EMMC's neonatal outreach education programs teach skills such as
neonatal stabilization and resuscitation techniques, as well as
recognition and management of neonatal narcotic abstinence syndrome
(NAS), a condition of infants born to mothers with substance abuse
issues. Adequate stabilization of infants prior to transport by
ambulance from a community hospital to one of Maine's two tertiary
centers is essential for optimal infant health outcomes.
"Maine has the lowest infant mortality rate of all of the states for
2005," says Cullen. "I have to believe that education, communication and
standardization of practices have much to do with that statistic."

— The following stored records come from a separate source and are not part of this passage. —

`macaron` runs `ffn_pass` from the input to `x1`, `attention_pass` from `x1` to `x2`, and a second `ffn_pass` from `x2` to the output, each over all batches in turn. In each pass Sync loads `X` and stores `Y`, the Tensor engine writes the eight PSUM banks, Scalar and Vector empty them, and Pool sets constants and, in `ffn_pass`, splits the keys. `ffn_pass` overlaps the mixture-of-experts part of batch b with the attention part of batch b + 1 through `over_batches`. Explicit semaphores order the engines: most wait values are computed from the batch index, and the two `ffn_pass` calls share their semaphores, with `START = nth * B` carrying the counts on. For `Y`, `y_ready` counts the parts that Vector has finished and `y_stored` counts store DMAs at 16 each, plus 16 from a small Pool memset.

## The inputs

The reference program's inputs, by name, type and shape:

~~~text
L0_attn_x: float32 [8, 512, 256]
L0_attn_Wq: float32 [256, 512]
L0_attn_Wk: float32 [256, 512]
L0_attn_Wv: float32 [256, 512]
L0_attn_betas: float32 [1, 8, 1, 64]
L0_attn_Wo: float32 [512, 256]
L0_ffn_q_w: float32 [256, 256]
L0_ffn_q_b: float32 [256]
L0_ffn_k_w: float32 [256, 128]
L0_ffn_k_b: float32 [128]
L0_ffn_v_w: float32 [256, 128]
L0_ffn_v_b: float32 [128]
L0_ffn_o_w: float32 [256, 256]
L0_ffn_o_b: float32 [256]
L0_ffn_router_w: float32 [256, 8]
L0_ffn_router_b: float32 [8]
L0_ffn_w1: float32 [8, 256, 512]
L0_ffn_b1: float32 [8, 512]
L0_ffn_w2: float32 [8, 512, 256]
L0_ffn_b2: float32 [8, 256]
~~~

Cullen, who comes from a family of nurses, started her career in
critical care in 1973 at Maine Medical Center in Portland. At EMMC, she
worked for several years as a resource nurse and as a member of the
Clason Intensive Care Unit staff before joining the NICU. In 2002, she
became a clinical nurse educator. Three years earlier, she had returned
to college to obtain her bachelor's and master's degrees.
"In medicine and nursing, information changes so quickly," says Cullen,
who was a registered nurse with 26 years of professional experience when
she enrolled. "I came back to school because I felt that I was falling
behind in technology skills. Both UMaine and EMMC have given me the
tools to develop my skills and expertise."
Cullen, in collaboration with Paula Corsaro, database specialist in
EMMC's Healthcare Research Department, has developed a neonatal
transport and triage database to be used as a quality assurance and
research tool. Education concerning vital neonatal indicators can be
tracked and the confidential records can assist researchers.
In addition, as part of her master's research, Cullen responded to the
influx of substance-exposed infants in the region by helping to create
an educational program to assist healthcare providers in the
identification, stabilization and treatment of NAS infants. Her
educational outreach efforts also extend to the parents of these infants
who need heightened awareness and the skills to care for these often
challenging newborns.
"The bottom line is the health of the baby," Cullen says, "The sooner a
sick baby is stabilized, the better he or she will do in the long run.
The goal is to decrease the length of stay, morbidity and mortality
through better techniques and modalities of stabilization and
transport."
Research on issues relating to nursing has implications for patient
care, Cullen says. That's why, now that she completed her master's
degree in December, she expects, at some point, to start work on a Ph.D.